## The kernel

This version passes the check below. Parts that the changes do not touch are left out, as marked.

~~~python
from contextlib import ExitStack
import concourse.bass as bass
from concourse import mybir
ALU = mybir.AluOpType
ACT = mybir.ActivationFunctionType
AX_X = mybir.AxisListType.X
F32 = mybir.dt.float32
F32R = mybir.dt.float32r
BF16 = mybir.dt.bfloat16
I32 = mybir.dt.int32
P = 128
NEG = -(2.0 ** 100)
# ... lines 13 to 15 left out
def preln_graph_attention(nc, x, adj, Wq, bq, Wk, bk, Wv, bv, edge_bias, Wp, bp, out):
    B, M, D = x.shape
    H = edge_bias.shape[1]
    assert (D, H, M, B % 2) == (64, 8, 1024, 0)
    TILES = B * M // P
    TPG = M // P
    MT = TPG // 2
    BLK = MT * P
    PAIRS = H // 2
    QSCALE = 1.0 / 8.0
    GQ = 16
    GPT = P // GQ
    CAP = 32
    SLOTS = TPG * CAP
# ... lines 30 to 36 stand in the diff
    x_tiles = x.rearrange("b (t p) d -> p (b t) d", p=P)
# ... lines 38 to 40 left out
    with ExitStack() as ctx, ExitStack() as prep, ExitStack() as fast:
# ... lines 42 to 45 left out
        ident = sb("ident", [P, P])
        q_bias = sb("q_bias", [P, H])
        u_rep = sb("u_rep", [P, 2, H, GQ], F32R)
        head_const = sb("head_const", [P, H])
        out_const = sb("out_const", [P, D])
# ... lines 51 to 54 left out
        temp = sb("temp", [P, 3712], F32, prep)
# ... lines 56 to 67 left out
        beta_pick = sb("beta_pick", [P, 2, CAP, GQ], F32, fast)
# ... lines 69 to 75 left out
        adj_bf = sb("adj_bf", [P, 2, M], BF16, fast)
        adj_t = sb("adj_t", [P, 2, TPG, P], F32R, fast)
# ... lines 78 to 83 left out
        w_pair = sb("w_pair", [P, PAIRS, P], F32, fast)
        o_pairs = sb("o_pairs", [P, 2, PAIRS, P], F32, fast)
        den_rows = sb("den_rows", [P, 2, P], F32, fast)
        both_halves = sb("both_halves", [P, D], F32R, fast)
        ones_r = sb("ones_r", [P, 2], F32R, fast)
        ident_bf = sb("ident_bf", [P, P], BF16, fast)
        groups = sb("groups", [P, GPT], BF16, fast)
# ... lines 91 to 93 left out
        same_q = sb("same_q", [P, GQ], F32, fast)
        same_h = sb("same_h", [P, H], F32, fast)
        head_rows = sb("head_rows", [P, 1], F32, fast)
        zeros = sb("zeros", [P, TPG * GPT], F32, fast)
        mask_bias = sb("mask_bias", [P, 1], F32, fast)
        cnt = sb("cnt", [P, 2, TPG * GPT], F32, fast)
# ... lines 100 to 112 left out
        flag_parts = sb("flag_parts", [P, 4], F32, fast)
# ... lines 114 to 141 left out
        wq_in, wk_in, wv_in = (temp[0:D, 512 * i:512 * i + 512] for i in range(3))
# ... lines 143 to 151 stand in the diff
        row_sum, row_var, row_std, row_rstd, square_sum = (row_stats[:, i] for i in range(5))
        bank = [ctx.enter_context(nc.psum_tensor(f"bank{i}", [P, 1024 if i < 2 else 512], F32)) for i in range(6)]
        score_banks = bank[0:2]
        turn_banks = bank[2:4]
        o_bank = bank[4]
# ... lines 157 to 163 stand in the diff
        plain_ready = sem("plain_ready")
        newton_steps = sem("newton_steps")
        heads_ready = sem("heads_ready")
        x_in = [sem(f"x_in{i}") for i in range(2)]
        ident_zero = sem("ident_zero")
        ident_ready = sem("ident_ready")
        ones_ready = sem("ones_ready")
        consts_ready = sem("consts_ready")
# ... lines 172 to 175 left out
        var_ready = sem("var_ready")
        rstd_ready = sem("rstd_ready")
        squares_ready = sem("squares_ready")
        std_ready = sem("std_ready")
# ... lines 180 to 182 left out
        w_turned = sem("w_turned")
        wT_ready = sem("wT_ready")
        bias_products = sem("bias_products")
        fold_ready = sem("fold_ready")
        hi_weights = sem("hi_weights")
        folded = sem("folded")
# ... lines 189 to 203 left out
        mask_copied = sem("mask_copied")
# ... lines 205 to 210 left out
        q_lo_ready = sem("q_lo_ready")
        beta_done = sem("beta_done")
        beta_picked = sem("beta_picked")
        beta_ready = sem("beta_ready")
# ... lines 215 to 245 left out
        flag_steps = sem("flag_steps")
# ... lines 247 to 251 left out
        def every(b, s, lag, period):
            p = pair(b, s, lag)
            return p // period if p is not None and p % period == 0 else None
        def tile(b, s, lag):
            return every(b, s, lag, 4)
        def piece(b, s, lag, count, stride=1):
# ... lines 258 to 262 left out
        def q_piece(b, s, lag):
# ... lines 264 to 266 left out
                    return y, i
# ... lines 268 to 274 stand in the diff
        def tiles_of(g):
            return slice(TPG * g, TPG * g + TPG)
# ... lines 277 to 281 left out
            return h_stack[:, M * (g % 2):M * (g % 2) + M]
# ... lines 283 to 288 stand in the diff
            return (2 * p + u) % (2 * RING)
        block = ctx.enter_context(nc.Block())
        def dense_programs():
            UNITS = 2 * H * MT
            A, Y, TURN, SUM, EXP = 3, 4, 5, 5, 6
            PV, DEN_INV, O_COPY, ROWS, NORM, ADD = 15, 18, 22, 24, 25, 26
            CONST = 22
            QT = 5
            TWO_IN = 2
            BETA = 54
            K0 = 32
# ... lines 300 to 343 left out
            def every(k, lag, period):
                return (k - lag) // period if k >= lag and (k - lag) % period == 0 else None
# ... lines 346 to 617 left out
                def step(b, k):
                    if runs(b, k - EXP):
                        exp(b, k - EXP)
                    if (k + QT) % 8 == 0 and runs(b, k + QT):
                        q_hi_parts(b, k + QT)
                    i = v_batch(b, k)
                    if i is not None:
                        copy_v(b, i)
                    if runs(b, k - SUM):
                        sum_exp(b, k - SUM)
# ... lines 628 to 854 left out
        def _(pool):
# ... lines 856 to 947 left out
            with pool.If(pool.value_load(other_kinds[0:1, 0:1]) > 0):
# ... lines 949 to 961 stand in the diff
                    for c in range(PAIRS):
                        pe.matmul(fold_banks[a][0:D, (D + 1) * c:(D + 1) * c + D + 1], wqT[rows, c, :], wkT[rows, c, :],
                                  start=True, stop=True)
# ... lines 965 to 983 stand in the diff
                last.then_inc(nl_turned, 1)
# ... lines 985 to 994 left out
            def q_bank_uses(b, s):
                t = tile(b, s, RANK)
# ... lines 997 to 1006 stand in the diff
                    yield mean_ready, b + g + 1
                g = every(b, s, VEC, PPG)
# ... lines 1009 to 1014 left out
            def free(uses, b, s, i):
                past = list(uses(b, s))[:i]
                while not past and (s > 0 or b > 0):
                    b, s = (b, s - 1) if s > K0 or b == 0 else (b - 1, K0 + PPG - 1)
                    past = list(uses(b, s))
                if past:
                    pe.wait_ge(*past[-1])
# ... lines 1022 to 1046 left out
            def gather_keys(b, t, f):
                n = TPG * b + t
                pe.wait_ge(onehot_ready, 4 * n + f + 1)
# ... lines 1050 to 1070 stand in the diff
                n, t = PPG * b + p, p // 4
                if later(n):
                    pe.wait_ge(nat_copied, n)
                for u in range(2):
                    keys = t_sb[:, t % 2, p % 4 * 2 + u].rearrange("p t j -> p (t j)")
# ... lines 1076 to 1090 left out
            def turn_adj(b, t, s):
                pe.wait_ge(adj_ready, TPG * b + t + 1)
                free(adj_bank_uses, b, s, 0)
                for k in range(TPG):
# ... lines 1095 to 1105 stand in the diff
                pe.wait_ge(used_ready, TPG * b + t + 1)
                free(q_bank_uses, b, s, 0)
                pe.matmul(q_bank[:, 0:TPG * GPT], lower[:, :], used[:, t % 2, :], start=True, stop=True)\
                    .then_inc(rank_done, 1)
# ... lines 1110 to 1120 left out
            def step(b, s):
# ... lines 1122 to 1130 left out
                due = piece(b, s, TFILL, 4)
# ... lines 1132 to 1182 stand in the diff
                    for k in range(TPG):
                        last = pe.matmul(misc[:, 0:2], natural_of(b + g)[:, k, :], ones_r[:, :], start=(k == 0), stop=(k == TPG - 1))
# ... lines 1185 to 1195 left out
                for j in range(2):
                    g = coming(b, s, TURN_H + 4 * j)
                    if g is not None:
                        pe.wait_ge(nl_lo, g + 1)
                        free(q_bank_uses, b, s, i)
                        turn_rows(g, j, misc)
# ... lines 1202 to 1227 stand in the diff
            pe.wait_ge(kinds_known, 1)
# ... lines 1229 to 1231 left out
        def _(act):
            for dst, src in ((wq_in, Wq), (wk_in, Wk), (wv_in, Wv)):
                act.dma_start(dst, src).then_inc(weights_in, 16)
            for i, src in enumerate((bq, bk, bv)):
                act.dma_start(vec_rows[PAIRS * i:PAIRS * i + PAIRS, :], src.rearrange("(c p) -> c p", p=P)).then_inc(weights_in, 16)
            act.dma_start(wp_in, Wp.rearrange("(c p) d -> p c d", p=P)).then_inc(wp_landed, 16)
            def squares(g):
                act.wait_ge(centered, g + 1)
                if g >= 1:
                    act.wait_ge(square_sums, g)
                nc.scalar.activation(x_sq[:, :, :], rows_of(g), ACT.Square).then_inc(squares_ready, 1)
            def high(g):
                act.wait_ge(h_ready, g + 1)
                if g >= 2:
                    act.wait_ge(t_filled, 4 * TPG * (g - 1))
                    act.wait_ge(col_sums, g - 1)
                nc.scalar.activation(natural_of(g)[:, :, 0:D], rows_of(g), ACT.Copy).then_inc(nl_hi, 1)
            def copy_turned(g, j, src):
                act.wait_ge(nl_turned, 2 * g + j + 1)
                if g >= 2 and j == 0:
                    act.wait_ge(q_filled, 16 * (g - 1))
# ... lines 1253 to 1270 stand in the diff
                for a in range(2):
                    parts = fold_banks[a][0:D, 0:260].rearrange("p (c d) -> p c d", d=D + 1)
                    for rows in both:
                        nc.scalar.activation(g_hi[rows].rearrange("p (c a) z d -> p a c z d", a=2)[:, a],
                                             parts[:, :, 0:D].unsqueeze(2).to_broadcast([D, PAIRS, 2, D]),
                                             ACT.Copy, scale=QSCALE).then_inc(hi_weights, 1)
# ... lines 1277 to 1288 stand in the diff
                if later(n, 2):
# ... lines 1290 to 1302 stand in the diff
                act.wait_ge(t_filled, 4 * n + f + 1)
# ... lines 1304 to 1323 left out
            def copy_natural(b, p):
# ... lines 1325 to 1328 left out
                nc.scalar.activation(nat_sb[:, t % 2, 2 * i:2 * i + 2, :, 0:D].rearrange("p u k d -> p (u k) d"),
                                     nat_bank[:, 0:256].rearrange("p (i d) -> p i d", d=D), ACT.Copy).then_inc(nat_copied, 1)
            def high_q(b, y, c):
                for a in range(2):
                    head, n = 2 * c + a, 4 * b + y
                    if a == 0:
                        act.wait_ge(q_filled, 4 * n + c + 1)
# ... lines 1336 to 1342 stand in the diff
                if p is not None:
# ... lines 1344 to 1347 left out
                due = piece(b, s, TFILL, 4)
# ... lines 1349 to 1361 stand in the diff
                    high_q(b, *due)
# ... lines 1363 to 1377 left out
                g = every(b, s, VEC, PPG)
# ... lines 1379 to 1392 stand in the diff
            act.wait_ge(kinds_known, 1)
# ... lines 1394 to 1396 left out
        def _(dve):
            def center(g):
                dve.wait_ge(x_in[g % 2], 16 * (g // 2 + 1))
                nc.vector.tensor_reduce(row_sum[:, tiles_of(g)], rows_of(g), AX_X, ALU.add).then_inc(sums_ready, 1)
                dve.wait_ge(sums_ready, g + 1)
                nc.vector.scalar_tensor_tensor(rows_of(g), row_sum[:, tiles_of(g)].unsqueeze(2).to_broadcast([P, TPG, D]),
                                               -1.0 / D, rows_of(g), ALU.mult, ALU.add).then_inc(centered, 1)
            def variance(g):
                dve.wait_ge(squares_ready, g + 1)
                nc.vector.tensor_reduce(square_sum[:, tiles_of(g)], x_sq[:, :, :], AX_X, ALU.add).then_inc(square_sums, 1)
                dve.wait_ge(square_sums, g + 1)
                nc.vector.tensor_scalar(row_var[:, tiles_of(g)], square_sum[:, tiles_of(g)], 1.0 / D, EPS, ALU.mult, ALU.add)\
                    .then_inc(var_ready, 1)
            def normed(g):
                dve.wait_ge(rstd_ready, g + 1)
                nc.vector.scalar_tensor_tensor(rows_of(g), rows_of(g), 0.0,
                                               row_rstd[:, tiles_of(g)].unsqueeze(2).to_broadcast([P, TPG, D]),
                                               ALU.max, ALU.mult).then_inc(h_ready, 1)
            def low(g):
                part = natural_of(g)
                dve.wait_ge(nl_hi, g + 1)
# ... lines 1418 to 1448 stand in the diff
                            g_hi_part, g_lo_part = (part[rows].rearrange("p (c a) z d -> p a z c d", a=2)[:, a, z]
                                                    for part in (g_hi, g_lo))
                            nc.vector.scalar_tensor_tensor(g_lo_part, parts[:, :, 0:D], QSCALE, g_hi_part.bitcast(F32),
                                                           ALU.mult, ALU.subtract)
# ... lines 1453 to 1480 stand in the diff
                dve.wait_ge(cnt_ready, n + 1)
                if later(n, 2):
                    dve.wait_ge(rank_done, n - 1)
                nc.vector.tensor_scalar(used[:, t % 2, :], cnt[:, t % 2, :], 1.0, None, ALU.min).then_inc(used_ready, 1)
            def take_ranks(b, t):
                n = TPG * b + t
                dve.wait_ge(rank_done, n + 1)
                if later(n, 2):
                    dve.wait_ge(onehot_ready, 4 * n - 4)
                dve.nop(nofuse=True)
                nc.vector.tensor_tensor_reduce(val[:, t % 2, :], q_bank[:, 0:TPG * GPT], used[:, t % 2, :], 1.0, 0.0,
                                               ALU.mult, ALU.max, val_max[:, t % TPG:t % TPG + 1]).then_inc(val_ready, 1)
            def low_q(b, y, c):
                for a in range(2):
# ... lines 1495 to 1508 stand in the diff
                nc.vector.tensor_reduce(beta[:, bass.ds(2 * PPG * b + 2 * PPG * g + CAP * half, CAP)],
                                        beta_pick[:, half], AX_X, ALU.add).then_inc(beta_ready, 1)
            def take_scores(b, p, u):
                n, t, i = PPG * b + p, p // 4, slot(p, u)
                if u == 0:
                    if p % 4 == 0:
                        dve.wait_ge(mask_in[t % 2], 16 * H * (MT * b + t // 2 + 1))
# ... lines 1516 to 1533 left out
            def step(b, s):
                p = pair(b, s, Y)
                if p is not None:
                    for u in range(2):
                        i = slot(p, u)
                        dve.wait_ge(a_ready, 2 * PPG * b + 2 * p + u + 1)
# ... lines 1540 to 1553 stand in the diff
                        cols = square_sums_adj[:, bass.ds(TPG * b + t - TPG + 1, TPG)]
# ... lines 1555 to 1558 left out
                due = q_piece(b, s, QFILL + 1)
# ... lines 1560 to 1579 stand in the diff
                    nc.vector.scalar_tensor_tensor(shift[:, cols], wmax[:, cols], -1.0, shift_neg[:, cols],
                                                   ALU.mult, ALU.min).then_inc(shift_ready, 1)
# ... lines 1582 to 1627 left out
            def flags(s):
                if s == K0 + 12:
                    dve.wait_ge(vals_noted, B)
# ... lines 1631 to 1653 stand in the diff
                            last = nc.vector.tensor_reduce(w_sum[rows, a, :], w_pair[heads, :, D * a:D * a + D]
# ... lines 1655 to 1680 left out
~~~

• **Assignment**
Extract every line from the one containing "# ... lines 1555 to 1558 left out" through the last line of the data, inclusive, exactly as written.

• **Written reply**
# ... lines 1555 to 1558 left out
                due = q_piece(b, s, QFILL + 1)
# ... lines 1560 to 1579 stand in the diff
                    nc.vector.scalar_tensor_tensor(shift[:, cols], wmax[:, cols], -1.0, shift_neg[:, cols],
                                                   ALU.mult, ALU.min).then_inc(shift_ready, 1)
# ... lines 1582 to 1627 left out
            def flags(s):
                if s == K0 + 12:
                    dve.wait_ge(vals_noted, B)
# ... lines 1631 to 1653 stand in the diff
                            last = nc.vector.tensor_reduce(w_sum[rows, a, :], w_pair[heads, :, D * a:D * a + D]
# ... lines 1655 to 1680 left out
~~~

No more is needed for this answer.